Published: 17 January 2012

Abstract

Background

The tumor microenvironment is pivotal in tumor progression. Thus, we aimed to develop a mammary tumor model to elucidate molecular characteristics in the stroma versus the tumor cell compartment by global gene expression. Secondly, since tumor hypoxia influences several aspects of tumor pathophysiology, we hypothesized that hyperoxia might have an inhibitory effect on tumor growth per se. Finally, we aimed to identify differences in gene expression and key molecular mechanisms, both in the native state and following treatment.

Methods

4T1 dsRed breast cancer cells were injected into eGFP expressing NOD/SCID mice. Group 1 was exposed to 3 intermittent HBO treatments (Day 1, 4 and 7), Group 2 to 7 daily HBO treatments (both 2.5bar, 100% O2, à 90 min), whereas the controls were exposed to a normal atmosphere. Tumor growth, histology, vascularisation, cell proliferation, cell death and metastasis were assessed. Fluorescence-activated cell sorting was used to separate tumor cells from stromal cells prior to gene expression analysis.

Results

The purity of sorted cells was verified by fluorescence microscopy. Gene expression profiling demonstrated that highly expressed genes in the untreated tumor stroma included constituents of the extracellular matrix and matrix metalloproteinases. Tumor growth was significantly inhibited by HBO, and the MAPK pathway was found to be significantly reduced.

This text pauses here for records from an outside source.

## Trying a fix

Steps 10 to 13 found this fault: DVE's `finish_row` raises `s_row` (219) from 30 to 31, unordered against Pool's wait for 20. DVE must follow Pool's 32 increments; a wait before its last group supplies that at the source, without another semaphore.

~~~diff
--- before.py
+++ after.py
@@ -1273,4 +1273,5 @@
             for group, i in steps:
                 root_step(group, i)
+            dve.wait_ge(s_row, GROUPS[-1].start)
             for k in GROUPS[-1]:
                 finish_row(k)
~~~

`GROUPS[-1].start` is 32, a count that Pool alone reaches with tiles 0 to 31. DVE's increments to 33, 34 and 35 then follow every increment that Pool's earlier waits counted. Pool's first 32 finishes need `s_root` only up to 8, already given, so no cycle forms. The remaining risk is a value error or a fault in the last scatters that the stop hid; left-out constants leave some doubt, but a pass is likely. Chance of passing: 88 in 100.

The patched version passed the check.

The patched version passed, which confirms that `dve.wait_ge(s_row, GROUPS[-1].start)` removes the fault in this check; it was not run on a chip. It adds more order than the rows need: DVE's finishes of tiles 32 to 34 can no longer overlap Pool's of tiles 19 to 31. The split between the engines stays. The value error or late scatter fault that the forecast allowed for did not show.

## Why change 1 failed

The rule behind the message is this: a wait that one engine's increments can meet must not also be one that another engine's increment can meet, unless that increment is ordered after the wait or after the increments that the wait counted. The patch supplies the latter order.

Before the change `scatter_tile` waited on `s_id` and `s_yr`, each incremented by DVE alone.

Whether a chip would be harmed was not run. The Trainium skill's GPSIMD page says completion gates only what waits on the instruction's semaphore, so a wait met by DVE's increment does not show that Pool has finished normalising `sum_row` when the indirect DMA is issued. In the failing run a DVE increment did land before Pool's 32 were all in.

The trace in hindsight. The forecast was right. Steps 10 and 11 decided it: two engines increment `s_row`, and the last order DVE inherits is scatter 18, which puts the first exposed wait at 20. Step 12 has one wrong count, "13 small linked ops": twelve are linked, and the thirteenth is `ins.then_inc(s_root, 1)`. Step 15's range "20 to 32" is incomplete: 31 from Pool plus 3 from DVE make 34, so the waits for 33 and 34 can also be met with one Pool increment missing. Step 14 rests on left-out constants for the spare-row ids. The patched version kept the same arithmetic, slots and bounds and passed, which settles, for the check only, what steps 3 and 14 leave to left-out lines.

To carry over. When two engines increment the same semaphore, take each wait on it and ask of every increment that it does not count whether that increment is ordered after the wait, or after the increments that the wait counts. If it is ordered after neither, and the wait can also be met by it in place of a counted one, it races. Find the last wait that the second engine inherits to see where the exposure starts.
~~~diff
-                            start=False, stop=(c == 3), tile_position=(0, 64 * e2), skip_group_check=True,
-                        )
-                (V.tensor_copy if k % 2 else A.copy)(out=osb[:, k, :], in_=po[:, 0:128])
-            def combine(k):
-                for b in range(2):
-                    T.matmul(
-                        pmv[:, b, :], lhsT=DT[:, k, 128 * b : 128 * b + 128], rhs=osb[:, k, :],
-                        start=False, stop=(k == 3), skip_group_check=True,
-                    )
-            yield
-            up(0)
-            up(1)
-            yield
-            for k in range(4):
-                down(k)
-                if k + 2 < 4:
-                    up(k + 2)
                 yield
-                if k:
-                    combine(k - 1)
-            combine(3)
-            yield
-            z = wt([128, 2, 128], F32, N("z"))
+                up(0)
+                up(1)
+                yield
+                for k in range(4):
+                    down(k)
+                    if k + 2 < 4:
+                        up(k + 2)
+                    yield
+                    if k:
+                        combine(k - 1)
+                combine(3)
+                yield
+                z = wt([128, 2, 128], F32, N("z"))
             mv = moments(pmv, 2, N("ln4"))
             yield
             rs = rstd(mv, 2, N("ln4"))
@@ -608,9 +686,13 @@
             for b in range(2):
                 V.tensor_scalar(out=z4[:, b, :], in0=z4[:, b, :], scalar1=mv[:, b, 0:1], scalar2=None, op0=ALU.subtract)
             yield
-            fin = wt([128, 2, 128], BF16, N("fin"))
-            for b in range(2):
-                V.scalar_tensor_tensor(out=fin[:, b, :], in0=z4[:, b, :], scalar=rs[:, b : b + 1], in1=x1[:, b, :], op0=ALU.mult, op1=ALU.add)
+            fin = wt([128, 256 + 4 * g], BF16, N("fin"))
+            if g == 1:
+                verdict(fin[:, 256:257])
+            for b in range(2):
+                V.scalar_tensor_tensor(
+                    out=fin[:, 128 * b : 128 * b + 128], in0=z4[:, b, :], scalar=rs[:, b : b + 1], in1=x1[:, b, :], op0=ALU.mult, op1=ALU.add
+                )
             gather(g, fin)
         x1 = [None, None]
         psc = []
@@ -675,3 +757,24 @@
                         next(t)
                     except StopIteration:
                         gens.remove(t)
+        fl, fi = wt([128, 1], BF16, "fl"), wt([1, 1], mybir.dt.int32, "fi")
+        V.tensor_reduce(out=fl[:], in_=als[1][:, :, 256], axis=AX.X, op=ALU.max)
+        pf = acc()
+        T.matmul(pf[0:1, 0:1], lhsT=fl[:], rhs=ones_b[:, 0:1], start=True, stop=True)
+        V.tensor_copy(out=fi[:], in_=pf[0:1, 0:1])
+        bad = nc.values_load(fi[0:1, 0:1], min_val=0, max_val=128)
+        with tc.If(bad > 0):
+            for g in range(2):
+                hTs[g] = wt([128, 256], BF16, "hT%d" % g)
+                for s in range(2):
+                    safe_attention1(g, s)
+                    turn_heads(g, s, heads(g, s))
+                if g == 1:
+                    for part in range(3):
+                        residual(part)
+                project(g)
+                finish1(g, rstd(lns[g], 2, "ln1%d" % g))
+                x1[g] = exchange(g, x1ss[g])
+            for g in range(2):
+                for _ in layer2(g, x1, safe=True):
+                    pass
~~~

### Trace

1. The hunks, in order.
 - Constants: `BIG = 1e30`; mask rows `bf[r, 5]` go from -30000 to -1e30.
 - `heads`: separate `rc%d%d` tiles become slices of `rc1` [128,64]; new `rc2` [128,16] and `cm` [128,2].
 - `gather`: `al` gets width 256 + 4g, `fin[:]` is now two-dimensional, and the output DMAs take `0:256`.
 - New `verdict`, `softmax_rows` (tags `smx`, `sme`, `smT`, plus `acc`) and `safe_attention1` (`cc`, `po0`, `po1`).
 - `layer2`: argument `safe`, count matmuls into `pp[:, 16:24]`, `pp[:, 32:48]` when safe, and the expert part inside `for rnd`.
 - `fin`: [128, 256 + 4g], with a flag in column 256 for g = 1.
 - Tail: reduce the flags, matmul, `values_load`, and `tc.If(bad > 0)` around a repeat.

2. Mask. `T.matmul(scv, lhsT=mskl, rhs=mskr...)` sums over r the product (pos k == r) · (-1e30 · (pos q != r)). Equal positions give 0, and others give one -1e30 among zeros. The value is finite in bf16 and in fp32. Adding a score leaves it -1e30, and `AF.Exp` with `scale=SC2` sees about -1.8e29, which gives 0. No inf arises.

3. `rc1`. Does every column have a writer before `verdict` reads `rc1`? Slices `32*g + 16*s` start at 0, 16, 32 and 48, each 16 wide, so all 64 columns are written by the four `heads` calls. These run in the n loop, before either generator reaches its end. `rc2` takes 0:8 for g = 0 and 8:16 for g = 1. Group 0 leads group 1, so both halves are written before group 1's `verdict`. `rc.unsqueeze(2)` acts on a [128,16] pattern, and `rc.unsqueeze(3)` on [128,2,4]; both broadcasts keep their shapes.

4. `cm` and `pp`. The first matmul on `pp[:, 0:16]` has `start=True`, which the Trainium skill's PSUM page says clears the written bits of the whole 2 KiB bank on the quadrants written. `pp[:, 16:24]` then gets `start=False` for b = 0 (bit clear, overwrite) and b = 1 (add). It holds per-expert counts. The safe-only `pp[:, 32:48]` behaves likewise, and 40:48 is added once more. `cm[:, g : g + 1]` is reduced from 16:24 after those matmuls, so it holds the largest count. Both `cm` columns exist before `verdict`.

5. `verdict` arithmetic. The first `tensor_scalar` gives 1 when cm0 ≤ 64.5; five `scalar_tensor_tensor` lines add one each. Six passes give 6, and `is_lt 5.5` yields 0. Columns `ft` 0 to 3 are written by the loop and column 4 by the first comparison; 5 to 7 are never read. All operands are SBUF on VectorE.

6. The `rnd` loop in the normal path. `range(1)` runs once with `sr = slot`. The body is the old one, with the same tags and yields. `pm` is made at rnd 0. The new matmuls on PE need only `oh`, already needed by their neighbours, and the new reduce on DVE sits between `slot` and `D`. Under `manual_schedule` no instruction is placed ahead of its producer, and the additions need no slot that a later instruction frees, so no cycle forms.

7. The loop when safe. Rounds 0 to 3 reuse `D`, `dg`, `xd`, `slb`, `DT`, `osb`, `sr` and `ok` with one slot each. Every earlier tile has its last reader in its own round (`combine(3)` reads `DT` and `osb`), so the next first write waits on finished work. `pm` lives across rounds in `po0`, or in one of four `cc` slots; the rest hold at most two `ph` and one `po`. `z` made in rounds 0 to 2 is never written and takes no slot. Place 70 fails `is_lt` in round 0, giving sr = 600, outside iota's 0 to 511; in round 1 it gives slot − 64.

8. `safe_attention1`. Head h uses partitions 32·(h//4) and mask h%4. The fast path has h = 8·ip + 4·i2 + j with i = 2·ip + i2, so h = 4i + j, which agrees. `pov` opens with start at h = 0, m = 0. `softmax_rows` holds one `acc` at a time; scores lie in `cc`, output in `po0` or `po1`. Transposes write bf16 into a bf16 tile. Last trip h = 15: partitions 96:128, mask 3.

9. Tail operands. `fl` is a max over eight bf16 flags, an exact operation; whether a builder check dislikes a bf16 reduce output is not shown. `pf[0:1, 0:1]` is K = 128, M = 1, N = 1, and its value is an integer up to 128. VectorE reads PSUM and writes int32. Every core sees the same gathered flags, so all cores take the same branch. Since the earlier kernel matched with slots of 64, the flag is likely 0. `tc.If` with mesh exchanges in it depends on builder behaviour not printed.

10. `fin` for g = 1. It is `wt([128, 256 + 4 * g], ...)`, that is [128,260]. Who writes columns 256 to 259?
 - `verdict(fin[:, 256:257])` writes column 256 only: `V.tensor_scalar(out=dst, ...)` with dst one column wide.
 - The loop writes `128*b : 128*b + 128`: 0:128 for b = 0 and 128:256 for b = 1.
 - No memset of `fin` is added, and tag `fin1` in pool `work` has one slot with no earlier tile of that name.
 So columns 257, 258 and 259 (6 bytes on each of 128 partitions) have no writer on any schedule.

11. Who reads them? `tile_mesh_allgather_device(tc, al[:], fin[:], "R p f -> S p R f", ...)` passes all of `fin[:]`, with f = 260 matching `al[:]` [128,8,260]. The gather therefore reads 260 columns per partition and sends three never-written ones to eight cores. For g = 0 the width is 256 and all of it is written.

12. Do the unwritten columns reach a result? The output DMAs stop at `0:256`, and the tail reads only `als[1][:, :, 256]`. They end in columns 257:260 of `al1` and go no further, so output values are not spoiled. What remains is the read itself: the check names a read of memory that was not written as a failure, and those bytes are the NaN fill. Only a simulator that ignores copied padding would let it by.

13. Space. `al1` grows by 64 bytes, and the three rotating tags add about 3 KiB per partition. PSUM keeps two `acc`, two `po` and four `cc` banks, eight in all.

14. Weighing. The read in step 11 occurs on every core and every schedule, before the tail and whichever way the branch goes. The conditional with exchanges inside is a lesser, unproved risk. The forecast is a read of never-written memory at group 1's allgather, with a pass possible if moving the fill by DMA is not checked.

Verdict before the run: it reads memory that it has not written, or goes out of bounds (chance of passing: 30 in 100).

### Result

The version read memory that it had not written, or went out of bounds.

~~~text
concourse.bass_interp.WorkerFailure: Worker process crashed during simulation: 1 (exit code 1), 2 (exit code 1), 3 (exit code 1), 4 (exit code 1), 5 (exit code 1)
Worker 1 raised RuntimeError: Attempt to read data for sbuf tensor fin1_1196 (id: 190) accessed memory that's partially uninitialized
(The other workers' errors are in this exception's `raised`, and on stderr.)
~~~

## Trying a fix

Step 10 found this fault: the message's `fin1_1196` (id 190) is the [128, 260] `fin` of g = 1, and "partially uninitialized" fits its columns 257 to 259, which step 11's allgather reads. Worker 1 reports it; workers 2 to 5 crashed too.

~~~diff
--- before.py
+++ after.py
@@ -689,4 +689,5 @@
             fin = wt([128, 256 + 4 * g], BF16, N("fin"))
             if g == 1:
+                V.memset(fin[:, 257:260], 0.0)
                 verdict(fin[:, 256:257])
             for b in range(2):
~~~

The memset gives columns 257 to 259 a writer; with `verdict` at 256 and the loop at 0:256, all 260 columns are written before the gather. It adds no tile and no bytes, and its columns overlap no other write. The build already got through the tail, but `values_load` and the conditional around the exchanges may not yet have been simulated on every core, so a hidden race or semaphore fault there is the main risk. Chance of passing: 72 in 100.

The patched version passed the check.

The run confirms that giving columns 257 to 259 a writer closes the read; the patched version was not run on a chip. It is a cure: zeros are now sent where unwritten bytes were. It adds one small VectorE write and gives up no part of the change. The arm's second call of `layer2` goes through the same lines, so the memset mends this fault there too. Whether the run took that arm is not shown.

Immunohistochemistry indicated a significantly reduced microvessel density after intermittent HBO, whereas daily HBO did not show a similar effect. The anti-angiogenic response was reflected in the expression trends of angiogenic factors.

Conclusions

The present in vivo mammary tumor model enabled us to separate tumor and stromal cells, and demonstrated that the two compartments are characterized by distinct gene expressions, both in the native state and following HBO treatments. Furthermore, hyperoxia induced a significant tumor growth-inhibitory effect, with significant down-regulation of the MAPK pathway. An anti-angiogenic effect after intermittent HBO was observed, and reflected in the gene expression profile.